Richardson, Reed and Cagle are ambitious types whose eyes will be on the next rung up the political ladder. Before the new governor has even taken his or her hand off the Bible at that inauguration ceremony, Richardson and Cagle or Reed will have already started their 2010 campaigns for governor.



The next four years will be a continuing series of one-upmanship between the speaker and the lieutenant governor as they fight and claw for political advantage. While the next governor is getting ready to deliver his or her first "state of the state" address, Richardson and Reed/Cagle will already have started rolling out their own policy initiatives.

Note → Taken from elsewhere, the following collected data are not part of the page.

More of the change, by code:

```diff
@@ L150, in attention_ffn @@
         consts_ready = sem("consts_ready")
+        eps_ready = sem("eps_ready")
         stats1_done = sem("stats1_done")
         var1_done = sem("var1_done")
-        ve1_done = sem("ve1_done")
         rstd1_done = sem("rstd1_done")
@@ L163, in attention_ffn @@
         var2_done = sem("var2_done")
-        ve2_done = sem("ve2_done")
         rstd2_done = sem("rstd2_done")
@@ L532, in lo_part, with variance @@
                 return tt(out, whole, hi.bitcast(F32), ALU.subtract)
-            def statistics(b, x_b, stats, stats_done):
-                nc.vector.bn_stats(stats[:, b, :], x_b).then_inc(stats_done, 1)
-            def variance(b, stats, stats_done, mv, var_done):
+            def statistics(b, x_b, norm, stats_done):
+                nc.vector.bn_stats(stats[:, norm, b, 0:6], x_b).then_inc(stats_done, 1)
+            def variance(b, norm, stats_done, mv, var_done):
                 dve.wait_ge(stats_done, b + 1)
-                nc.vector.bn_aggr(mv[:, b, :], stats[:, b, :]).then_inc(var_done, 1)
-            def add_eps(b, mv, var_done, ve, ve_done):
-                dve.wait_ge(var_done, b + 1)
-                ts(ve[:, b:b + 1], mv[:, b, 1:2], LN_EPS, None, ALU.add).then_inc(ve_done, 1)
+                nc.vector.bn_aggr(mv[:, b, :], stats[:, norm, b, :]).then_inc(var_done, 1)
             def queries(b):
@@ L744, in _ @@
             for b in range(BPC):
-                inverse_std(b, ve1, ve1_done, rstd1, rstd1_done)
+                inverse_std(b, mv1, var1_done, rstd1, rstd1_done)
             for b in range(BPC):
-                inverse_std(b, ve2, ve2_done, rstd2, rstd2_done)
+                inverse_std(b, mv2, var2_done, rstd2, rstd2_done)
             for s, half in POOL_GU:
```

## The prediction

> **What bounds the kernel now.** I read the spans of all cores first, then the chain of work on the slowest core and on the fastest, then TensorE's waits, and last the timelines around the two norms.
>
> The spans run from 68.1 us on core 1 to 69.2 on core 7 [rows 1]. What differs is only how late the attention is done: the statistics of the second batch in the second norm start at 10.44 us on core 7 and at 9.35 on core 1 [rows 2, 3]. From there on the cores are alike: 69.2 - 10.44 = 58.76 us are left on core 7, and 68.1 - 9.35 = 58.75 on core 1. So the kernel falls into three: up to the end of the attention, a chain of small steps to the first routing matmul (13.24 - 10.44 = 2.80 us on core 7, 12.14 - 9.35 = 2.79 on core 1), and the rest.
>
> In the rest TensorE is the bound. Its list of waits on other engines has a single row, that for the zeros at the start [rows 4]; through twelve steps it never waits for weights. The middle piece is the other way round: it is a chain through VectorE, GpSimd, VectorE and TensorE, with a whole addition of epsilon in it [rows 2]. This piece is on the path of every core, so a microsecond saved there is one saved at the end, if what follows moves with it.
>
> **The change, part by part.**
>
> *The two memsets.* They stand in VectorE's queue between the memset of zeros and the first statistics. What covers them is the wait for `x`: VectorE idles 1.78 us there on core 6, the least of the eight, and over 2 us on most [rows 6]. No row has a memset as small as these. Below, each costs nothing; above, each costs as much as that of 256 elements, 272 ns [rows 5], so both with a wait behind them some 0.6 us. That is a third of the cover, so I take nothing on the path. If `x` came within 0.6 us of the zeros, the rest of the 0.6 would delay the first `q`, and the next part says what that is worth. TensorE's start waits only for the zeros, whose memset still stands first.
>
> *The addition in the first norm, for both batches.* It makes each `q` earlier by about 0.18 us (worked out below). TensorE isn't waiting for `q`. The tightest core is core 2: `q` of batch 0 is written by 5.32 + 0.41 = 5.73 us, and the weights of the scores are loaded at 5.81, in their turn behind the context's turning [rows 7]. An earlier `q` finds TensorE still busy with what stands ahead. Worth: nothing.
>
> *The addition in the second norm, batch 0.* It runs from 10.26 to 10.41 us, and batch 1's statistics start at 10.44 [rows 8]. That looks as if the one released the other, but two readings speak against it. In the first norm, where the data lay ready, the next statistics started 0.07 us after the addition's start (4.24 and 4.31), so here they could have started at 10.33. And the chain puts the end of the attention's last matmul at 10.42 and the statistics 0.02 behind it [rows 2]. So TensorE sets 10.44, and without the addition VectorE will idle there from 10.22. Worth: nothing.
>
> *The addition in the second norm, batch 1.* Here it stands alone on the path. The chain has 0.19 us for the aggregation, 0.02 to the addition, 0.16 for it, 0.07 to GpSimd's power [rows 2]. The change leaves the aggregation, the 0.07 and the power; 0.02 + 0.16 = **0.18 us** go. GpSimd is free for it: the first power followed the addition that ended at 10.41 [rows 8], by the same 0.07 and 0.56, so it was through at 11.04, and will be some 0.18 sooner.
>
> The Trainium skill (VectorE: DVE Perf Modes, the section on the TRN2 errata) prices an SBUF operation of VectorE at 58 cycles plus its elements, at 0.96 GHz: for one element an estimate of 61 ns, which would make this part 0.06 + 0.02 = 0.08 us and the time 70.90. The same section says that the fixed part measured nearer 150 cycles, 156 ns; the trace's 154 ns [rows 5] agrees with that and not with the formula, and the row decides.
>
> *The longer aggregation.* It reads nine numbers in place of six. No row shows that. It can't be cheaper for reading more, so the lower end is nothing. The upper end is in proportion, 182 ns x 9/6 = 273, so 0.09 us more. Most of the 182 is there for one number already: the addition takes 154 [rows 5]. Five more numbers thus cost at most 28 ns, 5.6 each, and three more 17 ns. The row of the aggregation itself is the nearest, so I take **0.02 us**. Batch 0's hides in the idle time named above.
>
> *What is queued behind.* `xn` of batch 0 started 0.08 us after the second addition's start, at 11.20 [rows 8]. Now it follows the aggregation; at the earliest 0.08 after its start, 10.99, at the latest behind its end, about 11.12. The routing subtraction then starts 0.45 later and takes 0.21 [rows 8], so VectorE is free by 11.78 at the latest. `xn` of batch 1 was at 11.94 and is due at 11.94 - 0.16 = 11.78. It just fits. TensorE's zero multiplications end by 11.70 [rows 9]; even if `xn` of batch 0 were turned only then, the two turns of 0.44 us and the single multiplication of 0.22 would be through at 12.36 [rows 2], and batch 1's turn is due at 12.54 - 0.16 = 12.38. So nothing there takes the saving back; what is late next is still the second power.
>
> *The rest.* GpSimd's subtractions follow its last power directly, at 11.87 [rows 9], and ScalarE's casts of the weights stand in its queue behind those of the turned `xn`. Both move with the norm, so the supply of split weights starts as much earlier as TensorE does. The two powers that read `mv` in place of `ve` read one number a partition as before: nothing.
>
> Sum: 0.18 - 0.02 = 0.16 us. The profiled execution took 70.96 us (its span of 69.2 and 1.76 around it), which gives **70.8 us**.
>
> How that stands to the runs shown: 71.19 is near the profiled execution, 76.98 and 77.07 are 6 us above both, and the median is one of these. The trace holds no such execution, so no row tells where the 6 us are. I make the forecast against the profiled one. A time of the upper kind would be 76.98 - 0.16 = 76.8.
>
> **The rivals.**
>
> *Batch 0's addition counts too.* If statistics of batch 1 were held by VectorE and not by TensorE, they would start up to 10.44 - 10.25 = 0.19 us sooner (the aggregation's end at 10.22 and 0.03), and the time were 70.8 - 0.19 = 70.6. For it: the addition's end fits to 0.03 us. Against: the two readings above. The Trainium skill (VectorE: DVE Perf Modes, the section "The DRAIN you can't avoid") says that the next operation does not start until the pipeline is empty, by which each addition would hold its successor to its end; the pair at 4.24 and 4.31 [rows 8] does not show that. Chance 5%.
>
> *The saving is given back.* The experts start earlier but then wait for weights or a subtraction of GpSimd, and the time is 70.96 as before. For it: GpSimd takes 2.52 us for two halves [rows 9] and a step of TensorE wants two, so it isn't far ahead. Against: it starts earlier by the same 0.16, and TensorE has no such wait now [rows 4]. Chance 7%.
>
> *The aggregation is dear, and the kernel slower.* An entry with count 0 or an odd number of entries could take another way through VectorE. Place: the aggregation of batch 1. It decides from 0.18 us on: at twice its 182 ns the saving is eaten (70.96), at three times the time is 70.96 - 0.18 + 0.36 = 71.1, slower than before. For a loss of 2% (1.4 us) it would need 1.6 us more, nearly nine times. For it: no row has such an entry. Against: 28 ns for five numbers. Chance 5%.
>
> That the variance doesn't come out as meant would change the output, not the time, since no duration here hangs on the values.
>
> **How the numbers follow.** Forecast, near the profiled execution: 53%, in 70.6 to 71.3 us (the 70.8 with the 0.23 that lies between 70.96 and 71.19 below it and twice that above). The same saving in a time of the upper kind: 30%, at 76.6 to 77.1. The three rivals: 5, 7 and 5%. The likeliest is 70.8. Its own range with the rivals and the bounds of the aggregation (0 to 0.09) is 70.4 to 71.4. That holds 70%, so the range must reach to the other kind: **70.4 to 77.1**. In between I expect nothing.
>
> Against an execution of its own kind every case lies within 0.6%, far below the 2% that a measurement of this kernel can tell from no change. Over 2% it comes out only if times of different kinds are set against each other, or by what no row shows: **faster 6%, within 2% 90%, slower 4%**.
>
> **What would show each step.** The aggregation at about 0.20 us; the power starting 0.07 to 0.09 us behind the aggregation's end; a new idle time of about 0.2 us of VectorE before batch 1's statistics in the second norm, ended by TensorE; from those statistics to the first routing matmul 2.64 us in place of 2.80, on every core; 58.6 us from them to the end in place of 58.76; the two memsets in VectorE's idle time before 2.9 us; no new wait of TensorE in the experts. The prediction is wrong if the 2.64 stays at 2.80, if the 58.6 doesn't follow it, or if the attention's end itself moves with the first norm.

They aren't going to care who's sitting in the governor's office. If it's Perdue again, he can be safely ignored as a lame-duck who is constitutionally prohibited from running for another term as chief executive. If it's Cox or Taylor, then the legislative Republicans will have all the incentive they need to sabotage and neutralize any proposals made by a governor of the opposing party.



Bottom line: the next four years will be the "Glenn and Ralph Show" (or the "Glenn and Casey Show"). Any governor who tries to advance his or her own political agenda is going to have to fight through that legislative gauntlet first - and that won't be an easy task.



Let's say a Gov. Perdue wants to enact another corporate tax cut in hopes of improving the state's economic climate. Sorry, Sonny. The speaker and the lieutenant governor are going to put their names on any tax proposal and then start the parliamentary maneuvering to see which one of them will take credit for what is adopted by the legislature.



Or let's say that a Gov. Cox decides to propose a major upgrade of educational funding to finally pull the state out of its last-place ranking on SAT scores. Tough luck, Cathy. Speaker Richardson will declare your proposal dead on arrival before your floor leader has even retrieved the bill draft from Legislative Counsel - and then he'll snicker about it while being interviewed on Georgia Public Television.



Multiply those examples by the 40 days that the legislature is in session and you have an idea of what the next governor will be enduring. It won't be pretty. And it sure as heck can't be any fun.



You'd almost have to ask yourself: Why would any sane person want to win the next governor's race?



Tom Crawford, editor of the Capitolimpact.com news service, covers politics for Georgia Trend.